Oil in the well

 
By Deepa Kozhisseri
Last Updated: Saturday 04 July 2015

Farmers near the pond had to stop cultivation (Credit: DEEPA KOZHISSERI)Company chokes water supply of 25 families in Karnataka

Kamala Shetty, resident of Kuthethoor village in Mangalore, was distressed when she looked into her well on a sunny April morning. The water, she found, was laced with oil. It's been over a month now; the oil is still there, and she has to walk several kilometres every day to fetch water from wells further off in the village. Like Kamala, 24 other families are also suffering the consequence of oil contamination by the Mangalore Refinery Petroleum Ltd. "The company promised to clean our wells, but it has not done that yet," said Kamala.

The company admitted oil had seeped into a pond, the source of water for people and their farms. Alwyn D'Souza of Kuthethoor said the com-pany had put charcoal to clean the pond but signs of contamination were visible. He added the company had failed to check leaks in the past 10 years.

The present seepage, however, may be due to a leakage in 1998, said Sharath Chandra, chairperson of the Karnataka State Pollution Control Board. "The leakage resurfaces chronically. We have asked the company to take up a study to trace the source of the leakage. The report is due soon,'' he said. The company has commissioned the study to the National Geographic Research Institute in Hyderabad.

After the seepage last month, the villagers complained to the district commissioner, who issued show-cause notice to the company and directed it to pay for drinking water to the 25 families. Last year too, people had filed a public nuisance case against the company. That, clubbed with this year's nuisance, makes it two cases against the company, said V Ponnuraj, the district commissioner. "We are writing to the pollution control board to depute experts for an independent assessment for the next course of action."

In 2005, the Supreme Court Empowered Committee on Hazardous Wastes had visited the plant and recommended disposal measures.
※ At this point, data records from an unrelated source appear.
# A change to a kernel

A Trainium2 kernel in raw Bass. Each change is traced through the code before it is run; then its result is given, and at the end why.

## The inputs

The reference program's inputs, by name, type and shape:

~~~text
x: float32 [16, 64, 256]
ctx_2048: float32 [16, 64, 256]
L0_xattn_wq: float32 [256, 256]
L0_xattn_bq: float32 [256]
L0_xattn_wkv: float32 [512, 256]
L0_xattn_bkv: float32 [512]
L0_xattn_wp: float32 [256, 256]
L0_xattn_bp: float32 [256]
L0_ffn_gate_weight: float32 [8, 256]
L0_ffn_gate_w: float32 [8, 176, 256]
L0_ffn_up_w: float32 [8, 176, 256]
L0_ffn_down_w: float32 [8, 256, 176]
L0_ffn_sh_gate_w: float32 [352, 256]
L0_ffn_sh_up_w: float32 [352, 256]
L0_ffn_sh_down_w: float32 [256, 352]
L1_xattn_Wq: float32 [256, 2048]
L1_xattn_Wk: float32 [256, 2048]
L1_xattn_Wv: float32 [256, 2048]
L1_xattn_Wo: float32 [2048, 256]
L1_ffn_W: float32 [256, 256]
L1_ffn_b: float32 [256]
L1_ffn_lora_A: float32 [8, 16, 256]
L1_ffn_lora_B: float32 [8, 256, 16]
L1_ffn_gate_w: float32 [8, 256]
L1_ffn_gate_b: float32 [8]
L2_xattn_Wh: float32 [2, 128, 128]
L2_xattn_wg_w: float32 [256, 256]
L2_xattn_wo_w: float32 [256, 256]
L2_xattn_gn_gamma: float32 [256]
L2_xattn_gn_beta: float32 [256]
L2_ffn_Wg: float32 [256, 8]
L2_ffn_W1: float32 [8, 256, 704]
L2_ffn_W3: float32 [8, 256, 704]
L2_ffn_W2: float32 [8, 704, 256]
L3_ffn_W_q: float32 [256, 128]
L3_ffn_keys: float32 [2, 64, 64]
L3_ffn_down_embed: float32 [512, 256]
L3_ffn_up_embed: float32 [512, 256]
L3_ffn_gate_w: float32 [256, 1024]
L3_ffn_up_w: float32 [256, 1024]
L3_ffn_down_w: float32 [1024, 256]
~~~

A report by the pollution control board showed the plant had not fully heeded the recommendations.

The company maintained it was taking corrective measures such as funding the panchayat to lay pipelines, provide tanks and tankers to meet villagers' water requirement. "As a long-term measure, we are planning to lay a pipeline from our refinery that gets water from the Sarpadi dam to the 25 affected homes," said Lekshmi Kumaran, deputy general manager, communications.

Acknowledging the problem, Kumaran said, "We are the only refinery in the country above sea level. With leakage, it reappears in the water channel." Unable to identify the source of the leak, the company, as a temporary measure, had covered soil around the pond with sand and carbon.

The company purchased the land, including the pond, in 1993. But the family, which parted with about three hectares and the pond, is a worried lot. "The company has not given us the promised compensation of Rs 65,000 per acre and our well being depends on the pond's health," said Preethi, whose family gave away land for the refinery.

Sceptical of the company's plans, the villagers said water was their immediate need. Besides, they have had to stop activities around the pond. Thomas Fernandes who lives close to the pond stopped cultivating paddy in his one hectare because of poor yield.

While Kuthethoor villagers are dealing with oil contamination in their water, fishers at Chitrapur don't know what to do with a tar-like substance that is washed ashore every year during monsoon. The company pumps effluents into the sea at Chitrapur. Fishers said the catch in the area had reduced. They suspect the company is responsible but no one is sure. The New Mangalore Port Trust sent samples to the National Institute of Technology Karnataka, which found the tar like substance had high sulphur content, an end product of petroleum. "But we are yet to discover the source," said an official of the technology institute, on condition of anonymity. The National Institute of Oceanography in Goa is also studying the samples. Kumaran of the Mangalore Refinery Petroleum Ltd clarified the tarlike substance was not a result of their processes.

Villagers are equally worried about the company expanding its operations under the Mangalore special economic zone, which entails an expanded refinery and more petrochemical units among other plans.

For the villagers, said Preethi, it means more trouble.